Long-read sequencing technologies such as Oxford Nanopore Technologies (ONT) and PacBio single-molecule real-time (SMRT) sequencing can generate markedly longer reads than traditional NGS. These longer reads allow for improved characterization of genomic regions, including long-range interactions, structural variations, and multiple repeat regions. The integration of this technology into multiomics approaches holds great promise for overcoming the limitations associated with short-read sequencing.

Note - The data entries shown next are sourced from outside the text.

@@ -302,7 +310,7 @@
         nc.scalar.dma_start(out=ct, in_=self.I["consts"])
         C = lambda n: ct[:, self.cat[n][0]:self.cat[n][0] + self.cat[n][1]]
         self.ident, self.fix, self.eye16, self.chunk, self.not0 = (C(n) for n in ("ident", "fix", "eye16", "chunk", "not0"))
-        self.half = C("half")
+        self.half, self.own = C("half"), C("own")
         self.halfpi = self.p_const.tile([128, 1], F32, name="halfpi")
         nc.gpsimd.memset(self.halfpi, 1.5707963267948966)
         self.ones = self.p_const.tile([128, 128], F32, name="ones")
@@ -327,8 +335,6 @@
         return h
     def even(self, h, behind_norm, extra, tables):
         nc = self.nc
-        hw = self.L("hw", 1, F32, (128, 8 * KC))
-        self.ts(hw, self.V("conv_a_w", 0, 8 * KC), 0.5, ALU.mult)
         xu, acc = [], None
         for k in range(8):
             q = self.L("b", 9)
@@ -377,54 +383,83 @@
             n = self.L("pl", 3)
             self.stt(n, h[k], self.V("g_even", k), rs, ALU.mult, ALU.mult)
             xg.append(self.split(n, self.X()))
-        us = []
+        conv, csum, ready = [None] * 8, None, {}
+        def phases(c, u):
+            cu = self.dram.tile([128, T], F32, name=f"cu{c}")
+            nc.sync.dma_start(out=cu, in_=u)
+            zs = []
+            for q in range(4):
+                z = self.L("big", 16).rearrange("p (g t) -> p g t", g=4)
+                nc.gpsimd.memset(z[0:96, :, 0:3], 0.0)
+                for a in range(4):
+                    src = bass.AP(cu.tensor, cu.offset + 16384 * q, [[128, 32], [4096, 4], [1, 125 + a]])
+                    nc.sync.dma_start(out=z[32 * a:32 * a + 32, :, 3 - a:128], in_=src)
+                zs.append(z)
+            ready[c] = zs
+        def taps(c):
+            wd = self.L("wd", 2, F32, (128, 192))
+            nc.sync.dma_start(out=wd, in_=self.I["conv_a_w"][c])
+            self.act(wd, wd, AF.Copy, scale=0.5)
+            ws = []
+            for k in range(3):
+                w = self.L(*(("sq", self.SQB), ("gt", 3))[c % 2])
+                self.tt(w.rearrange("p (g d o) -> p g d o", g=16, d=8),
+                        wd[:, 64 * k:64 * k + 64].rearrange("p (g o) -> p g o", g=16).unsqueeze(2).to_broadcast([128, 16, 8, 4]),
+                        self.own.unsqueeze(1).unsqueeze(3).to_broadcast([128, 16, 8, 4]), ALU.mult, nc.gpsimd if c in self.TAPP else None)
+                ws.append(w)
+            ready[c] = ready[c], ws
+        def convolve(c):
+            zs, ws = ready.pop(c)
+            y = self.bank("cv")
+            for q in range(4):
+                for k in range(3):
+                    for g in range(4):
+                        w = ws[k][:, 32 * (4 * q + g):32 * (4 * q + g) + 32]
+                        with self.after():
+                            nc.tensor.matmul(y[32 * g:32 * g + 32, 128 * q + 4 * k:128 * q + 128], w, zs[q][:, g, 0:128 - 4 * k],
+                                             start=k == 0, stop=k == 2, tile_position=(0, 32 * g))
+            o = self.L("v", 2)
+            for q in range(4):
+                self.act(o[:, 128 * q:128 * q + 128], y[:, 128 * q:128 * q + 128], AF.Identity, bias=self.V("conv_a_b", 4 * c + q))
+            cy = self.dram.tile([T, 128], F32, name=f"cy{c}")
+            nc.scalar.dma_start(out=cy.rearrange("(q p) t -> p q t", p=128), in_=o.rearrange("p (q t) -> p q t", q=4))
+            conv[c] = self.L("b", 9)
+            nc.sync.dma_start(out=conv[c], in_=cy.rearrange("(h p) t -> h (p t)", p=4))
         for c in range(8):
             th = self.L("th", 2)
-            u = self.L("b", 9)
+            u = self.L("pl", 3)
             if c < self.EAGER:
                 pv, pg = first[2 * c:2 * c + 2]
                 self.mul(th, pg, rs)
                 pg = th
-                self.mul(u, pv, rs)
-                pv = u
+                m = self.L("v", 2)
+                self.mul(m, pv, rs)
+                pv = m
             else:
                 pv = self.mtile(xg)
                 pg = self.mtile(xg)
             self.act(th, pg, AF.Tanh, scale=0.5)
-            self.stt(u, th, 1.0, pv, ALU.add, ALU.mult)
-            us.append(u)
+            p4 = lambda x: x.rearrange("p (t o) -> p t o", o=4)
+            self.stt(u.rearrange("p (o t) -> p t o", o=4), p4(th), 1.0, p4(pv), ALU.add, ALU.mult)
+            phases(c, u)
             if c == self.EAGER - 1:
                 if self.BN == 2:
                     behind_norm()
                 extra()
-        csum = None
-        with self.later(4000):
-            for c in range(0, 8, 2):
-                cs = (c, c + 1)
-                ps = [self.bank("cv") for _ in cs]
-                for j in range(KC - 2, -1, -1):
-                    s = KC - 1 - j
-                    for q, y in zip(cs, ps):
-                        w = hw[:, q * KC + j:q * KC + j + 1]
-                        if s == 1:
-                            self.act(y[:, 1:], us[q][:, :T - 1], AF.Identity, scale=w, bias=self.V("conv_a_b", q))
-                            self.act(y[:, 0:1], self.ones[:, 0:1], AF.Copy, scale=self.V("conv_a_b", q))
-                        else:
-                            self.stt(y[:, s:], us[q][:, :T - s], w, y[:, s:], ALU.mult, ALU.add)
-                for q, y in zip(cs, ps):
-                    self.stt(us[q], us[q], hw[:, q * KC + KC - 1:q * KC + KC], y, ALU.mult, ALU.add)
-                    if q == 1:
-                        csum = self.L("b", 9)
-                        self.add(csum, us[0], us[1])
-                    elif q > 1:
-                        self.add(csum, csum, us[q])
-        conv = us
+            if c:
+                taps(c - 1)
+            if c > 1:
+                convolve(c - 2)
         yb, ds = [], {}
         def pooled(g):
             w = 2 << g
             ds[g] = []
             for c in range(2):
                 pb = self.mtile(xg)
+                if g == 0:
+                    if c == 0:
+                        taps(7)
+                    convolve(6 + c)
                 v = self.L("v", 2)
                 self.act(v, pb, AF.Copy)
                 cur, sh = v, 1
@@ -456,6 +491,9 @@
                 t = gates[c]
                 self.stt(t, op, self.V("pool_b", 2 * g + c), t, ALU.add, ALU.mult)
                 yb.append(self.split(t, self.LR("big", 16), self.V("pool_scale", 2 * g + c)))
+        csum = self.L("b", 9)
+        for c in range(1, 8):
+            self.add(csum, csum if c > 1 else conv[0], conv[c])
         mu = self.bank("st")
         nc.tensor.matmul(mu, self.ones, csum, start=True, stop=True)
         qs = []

By combining the strengths of single-cell-based methods, multiomics approaches, and long-read sequencing technologies, researchers can make new discoveries and gain a more comprehensive understanding of cellular processes and mechanisms. In the coming years, significant advancements in the field of multiomics toward the concept of ‘omniomics’, which aims to capture and characterize all molecules within a cell, are expected. The cellular phenome, which encompasses the full range of phenotypes expressed by a cell, serves as the goal of multiomics across various layers of biological information.